(Dataset entries)
-- Opening Marker --
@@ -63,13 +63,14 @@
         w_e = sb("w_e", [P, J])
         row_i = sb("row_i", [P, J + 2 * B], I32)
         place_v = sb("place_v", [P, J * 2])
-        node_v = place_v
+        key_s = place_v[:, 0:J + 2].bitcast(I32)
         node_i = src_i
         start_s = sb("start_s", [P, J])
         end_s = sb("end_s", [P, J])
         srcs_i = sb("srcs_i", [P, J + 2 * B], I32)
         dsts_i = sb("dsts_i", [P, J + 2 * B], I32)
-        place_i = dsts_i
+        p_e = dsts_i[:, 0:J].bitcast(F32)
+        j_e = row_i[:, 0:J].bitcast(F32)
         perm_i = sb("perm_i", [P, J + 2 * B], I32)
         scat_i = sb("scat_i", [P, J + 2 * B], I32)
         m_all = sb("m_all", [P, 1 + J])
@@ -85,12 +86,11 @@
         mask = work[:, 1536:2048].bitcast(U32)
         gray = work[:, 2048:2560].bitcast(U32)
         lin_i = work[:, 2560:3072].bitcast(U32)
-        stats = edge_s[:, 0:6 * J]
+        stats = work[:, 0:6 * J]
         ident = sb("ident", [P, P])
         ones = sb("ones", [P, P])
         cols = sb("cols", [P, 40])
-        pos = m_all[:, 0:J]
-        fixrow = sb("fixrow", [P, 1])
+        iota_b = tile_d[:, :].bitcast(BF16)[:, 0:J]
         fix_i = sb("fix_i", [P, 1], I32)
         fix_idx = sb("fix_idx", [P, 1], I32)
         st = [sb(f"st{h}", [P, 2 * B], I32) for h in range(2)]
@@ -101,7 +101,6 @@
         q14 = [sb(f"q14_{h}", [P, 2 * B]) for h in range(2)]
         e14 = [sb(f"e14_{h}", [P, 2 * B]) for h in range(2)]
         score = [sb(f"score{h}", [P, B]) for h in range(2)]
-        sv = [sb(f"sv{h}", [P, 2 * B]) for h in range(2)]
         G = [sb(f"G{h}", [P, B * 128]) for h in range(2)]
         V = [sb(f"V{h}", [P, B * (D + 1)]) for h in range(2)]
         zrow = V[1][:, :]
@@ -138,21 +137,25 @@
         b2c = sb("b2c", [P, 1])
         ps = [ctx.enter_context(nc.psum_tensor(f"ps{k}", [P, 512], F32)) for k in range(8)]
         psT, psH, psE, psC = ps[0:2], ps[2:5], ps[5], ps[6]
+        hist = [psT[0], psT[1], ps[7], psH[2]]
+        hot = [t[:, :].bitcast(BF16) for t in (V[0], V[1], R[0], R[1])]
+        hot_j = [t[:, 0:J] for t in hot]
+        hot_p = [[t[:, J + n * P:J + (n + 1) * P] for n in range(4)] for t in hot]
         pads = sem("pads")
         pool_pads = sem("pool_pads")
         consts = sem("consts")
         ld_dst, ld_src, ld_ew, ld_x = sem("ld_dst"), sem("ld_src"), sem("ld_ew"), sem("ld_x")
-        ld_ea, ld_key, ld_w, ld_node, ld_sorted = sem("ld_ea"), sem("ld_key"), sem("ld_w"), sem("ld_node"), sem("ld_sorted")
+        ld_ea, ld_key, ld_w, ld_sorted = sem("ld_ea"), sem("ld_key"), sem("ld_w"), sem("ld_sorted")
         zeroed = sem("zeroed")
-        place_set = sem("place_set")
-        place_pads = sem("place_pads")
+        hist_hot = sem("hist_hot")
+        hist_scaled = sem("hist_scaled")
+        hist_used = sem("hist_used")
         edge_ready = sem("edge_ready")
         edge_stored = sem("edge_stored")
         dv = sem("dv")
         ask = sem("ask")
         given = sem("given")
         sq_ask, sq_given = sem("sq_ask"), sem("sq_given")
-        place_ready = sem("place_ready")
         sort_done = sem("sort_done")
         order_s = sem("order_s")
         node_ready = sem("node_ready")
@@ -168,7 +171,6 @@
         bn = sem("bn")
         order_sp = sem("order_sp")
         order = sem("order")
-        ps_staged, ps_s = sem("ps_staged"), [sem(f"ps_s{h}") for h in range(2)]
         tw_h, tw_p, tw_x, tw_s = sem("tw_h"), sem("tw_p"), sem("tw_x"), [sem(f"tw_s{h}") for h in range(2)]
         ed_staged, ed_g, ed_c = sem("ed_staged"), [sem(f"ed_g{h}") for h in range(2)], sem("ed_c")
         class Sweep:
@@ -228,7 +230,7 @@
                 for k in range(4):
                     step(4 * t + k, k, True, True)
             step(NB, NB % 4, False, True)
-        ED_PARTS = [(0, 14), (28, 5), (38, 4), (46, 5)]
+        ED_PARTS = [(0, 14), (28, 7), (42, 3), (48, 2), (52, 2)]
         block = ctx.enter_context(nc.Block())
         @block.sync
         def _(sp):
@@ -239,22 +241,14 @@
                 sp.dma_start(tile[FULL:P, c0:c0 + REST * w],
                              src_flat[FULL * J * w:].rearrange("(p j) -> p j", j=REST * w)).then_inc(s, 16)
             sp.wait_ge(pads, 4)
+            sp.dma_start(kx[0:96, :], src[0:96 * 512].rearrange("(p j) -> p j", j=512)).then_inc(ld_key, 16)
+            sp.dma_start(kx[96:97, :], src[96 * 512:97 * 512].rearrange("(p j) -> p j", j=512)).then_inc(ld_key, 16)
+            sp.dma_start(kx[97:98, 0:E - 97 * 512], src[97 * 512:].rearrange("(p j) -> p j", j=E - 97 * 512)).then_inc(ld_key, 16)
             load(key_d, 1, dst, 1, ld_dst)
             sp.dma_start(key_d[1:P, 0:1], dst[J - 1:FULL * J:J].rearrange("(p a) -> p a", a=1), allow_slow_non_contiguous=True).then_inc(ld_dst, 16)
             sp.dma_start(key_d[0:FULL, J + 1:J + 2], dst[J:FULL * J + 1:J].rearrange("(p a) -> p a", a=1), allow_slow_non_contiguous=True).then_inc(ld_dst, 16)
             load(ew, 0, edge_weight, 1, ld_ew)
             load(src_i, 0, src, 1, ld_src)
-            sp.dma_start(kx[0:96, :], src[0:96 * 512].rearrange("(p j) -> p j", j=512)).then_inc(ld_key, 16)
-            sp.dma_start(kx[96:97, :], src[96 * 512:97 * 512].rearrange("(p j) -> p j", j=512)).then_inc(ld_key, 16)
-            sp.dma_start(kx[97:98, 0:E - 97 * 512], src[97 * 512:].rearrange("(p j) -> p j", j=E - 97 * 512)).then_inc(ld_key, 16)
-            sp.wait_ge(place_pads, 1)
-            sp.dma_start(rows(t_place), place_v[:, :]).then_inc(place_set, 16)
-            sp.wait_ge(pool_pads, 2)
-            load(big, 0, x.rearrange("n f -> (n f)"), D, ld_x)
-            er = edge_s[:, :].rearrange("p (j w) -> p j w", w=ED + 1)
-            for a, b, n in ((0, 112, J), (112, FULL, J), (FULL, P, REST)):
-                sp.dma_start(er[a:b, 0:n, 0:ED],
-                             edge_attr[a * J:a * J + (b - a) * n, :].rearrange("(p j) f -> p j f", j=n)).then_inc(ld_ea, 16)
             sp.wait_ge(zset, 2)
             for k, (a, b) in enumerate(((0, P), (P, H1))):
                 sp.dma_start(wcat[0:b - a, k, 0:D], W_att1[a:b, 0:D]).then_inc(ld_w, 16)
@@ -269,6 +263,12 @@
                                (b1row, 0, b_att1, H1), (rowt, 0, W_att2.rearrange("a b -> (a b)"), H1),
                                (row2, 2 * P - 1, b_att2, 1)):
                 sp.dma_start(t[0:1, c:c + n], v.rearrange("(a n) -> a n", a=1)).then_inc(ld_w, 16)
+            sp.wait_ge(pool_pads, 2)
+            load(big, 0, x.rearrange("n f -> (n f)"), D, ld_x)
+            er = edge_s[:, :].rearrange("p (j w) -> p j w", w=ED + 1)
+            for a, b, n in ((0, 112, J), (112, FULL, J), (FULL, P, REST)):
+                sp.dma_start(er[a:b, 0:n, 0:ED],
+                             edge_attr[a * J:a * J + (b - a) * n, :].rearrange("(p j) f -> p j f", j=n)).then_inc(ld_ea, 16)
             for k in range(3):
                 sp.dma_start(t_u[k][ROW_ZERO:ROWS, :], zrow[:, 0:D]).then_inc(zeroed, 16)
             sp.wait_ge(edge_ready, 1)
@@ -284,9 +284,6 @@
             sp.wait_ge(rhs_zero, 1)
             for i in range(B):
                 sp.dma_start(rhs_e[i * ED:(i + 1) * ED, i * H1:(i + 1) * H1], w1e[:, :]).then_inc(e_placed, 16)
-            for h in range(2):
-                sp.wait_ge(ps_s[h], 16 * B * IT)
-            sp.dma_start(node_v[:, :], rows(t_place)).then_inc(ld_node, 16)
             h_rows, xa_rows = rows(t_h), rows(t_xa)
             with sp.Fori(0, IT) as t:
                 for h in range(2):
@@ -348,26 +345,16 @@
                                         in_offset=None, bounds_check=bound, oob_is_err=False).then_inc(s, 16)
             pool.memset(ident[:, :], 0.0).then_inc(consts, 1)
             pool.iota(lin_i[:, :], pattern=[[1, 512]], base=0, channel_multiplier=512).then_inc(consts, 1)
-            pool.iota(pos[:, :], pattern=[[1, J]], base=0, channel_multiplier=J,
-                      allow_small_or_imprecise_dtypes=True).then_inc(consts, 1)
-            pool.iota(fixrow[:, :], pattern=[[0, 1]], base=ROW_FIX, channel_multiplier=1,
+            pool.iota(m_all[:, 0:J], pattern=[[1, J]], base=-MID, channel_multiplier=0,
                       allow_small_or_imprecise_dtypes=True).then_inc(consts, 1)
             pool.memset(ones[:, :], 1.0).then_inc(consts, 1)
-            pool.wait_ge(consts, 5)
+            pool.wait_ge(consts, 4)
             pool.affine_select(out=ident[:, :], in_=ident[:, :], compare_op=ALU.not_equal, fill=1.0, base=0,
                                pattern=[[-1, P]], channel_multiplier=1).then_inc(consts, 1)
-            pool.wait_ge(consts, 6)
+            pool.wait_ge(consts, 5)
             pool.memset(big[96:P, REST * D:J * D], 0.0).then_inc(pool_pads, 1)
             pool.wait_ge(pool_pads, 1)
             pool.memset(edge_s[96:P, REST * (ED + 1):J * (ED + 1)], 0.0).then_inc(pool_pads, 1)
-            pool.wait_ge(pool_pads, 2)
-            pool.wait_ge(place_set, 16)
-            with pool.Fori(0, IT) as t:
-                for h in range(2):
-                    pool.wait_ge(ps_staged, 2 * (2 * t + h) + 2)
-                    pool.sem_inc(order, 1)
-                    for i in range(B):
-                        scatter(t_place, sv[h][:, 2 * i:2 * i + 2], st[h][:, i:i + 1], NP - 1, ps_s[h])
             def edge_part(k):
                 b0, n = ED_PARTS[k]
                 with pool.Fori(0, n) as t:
-- Closing Marker --
REQUIRED ACTION: Beginning at the line above that contains "-239,22 +241,14 @@", return each line exactly through the line that contains "sp.wait_ge(pads, 4)", and no others.

TASK OUTPUT:
@@ -239,22 +241,14 @@
                 sp.dma_start(tile[FULL:P, c0:c0 + REST * w],
                              src_flat[FULL * J * w:].rearrange("(p j) -> p j", j=REST * w)).then_inc(s, 16)
             sp.wait_ge(pads, 4)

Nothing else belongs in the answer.